With his gun just under his right hand, the man at the desk was ripping open cigarette packs. He crumbled the cigarettes into piles of tobacco and paper and randomly ripped apart filters with his fingernails. It took two more minutes. Satisfied at last, he raked the mess into a trash can beside the desk. Most of it went into the trash, anyway: the rest went onto the wooden floor.
Now the man wiped his hands together to get rid of the tobacco crumbs, then picked up the revolver. He pointed it at the reporter’s belly button.
“Ahora bien, we will come to Jesus, as you say. The truth.”
“My name is Jack Yocke. I’m a reporter for the Washington Post. I left Washington this morning to go to Cuba. I figured that none of the other correspondents trying to get there would think of going over to Cuba with the exiles. So I flew into Miami Airport and looked in the telephone book. I looked under ‘Cuba’ and found an address for Cuba Libre. I hailed a taxi. Here I am. That’s the truth.”
The man stared. The other two finished their explorations and joined in the scrutiny.
“We don’t have time for your games. We have things to do.”

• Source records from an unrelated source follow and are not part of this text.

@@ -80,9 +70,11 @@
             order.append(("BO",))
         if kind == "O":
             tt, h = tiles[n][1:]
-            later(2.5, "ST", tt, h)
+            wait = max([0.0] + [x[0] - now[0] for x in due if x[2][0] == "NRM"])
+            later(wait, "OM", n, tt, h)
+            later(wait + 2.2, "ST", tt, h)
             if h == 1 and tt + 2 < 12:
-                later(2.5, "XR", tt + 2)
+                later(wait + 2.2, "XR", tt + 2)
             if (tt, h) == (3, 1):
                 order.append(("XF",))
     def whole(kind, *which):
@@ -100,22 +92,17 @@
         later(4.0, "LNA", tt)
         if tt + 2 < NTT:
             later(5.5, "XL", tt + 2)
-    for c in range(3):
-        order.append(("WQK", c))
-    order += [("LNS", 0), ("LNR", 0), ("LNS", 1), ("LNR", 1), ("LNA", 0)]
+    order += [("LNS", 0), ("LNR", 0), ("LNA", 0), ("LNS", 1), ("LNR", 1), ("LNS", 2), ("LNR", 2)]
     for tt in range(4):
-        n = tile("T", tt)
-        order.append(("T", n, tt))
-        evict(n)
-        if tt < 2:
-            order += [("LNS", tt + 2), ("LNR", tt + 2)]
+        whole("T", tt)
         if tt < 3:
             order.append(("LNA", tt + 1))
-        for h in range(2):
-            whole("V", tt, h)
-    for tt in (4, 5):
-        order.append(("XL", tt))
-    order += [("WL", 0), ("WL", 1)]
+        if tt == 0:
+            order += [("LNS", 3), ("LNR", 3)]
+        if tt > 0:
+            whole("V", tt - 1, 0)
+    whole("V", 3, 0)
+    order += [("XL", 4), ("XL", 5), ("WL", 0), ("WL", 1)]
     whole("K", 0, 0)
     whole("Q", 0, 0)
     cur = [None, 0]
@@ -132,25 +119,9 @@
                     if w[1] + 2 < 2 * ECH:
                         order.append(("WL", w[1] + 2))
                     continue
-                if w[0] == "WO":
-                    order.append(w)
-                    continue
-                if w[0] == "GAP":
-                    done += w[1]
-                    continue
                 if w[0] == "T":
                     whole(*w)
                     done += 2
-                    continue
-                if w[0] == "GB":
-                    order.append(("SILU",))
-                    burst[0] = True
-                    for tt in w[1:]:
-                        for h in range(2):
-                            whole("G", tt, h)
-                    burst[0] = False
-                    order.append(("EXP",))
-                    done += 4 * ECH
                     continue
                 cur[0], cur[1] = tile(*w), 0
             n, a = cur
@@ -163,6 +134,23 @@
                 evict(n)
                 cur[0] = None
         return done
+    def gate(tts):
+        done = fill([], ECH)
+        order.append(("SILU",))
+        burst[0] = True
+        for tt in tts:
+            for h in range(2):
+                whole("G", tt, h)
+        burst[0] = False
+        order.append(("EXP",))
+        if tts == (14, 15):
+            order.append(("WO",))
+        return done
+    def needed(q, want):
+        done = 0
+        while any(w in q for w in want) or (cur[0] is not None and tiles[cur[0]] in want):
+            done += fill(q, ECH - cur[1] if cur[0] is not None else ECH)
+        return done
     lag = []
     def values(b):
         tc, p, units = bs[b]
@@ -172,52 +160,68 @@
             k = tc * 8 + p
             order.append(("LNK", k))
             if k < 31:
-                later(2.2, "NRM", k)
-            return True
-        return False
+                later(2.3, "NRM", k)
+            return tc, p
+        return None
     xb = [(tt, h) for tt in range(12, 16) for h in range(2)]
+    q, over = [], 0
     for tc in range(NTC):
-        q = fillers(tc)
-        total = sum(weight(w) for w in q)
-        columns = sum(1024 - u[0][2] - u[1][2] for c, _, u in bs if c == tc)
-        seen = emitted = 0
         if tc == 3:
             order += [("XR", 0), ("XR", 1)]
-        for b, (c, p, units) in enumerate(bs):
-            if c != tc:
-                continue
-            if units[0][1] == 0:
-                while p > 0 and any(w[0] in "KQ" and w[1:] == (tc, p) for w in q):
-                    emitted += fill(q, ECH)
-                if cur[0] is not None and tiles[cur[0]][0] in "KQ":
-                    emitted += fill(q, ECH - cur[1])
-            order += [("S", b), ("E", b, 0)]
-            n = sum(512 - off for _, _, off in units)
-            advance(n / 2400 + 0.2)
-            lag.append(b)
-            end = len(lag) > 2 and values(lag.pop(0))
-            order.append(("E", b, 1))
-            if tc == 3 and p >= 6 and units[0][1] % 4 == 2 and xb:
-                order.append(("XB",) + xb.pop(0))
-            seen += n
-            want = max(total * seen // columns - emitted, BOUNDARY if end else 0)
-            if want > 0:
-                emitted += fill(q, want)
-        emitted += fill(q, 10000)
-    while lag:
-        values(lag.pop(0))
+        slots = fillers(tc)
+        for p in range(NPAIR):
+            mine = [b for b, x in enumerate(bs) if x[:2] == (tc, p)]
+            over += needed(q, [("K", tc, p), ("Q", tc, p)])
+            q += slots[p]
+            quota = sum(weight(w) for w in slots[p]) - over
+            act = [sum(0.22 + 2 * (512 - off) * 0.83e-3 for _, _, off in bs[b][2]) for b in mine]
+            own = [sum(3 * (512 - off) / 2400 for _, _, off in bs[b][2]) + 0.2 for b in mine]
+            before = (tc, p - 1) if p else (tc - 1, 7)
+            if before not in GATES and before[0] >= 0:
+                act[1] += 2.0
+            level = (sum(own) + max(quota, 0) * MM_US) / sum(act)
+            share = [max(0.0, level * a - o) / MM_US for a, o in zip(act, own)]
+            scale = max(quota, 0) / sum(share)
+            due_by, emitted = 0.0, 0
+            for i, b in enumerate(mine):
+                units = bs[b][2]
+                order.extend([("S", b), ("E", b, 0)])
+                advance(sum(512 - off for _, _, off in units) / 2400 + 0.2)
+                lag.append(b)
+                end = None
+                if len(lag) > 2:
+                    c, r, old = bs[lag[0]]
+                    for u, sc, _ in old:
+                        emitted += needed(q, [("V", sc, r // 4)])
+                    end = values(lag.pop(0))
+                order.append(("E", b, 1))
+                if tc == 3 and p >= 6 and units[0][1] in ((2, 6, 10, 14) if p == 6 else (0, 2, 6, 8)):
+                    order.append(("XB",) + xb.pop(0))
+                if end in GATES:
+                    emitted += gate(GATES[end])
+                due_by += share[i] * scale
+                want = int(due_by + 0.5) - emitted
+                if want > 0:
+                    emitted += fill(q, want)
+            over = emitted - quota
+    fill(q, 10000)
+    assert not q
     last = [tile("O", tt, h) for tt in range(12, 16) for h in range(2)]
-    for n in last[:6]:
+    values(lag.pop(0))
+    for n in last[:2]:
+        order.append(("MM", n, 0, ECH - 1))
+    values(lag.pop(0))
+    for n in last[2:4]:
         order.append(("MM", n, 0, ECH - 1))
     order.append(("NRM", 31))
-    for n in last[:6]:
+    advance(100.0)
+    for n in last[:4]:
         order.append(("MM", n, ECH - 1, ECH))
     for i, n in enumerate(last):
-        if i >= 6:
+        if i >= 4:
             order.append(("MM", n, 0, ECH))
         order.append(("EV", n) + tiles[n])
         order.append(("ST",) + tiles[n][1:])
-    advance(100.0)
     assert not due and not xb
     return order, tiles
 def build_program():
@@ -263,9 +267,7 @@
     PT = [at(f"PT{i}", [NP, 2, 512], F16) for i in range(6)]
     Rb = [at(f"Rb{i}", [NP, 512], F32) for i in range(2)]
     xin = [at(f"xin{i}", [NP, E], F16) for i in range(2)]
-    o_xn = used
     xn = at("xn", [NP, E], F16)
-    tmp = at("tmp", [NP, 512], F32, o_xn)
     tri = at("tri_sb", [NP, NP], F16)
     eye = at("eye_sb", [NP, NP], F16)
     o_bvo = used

“Take me with you to Cuba, please. I’m asking you as nice and polite as I know how.”
“What makes you think we are going to Cuba?”
“Please, mister, don’t jerk my chain! Some of the Cubans must be going! If you guys aren’t, who is? I need to get to Cuba one way or the other. What the hell you want me to do — hire an airplane and parachute out of it? Goddammit, my paper wants stories from Cuba and sent me to get them. I won’t write a story about you or mention your names without your approval. Is that what you’re worried about? You can be a confidential source. I’m just asking for your help. But with or without you, I’m going to Cuba.”
The three men glanced at each other. Nothing was said.
After several seconds, the man behind the desk put the pistol back in the drawer and gestured. “Your things.” He shook his head. “Only in America …”
His name was Hector Santana. He didn’t introduce the other two, but Yocke later learned their names: Jesús Ruiz and Tomás García. The three conferred briefly in whispers in the far corner, then Santana faced him again.
“You must understand the danger. There is much danger. We will go by boat. We will have to avoid your Coast Guard, which will be alert for boats going to Cuba, and we will have to avoid the Cuban Navy, which will be even more alert. If we are caught by the Americans, we will be in serious trouble. If we are caught by the Cubans, we will be dead.”
“I understand. I want to go.”
“You say it so easily, so lightly. A ride in a pedal-boat on a park lake! You would risk your life for your employer’s sake, to write a story for a newspaper?”
“Well, it does sound sort of stupid, when you put it like that. But yes, I—”
“You are a fool.”
“You’ll be just as dead as I.”
“Ahh, but we are fighting for our country. For Cuba. You, you risk your life for money, for glory. And those things they are as nothing. They are as smoke. You are a very great fool.”
“You’ve told me the risks. You’ve given me your opinion. I still want to go if you’ll take me.”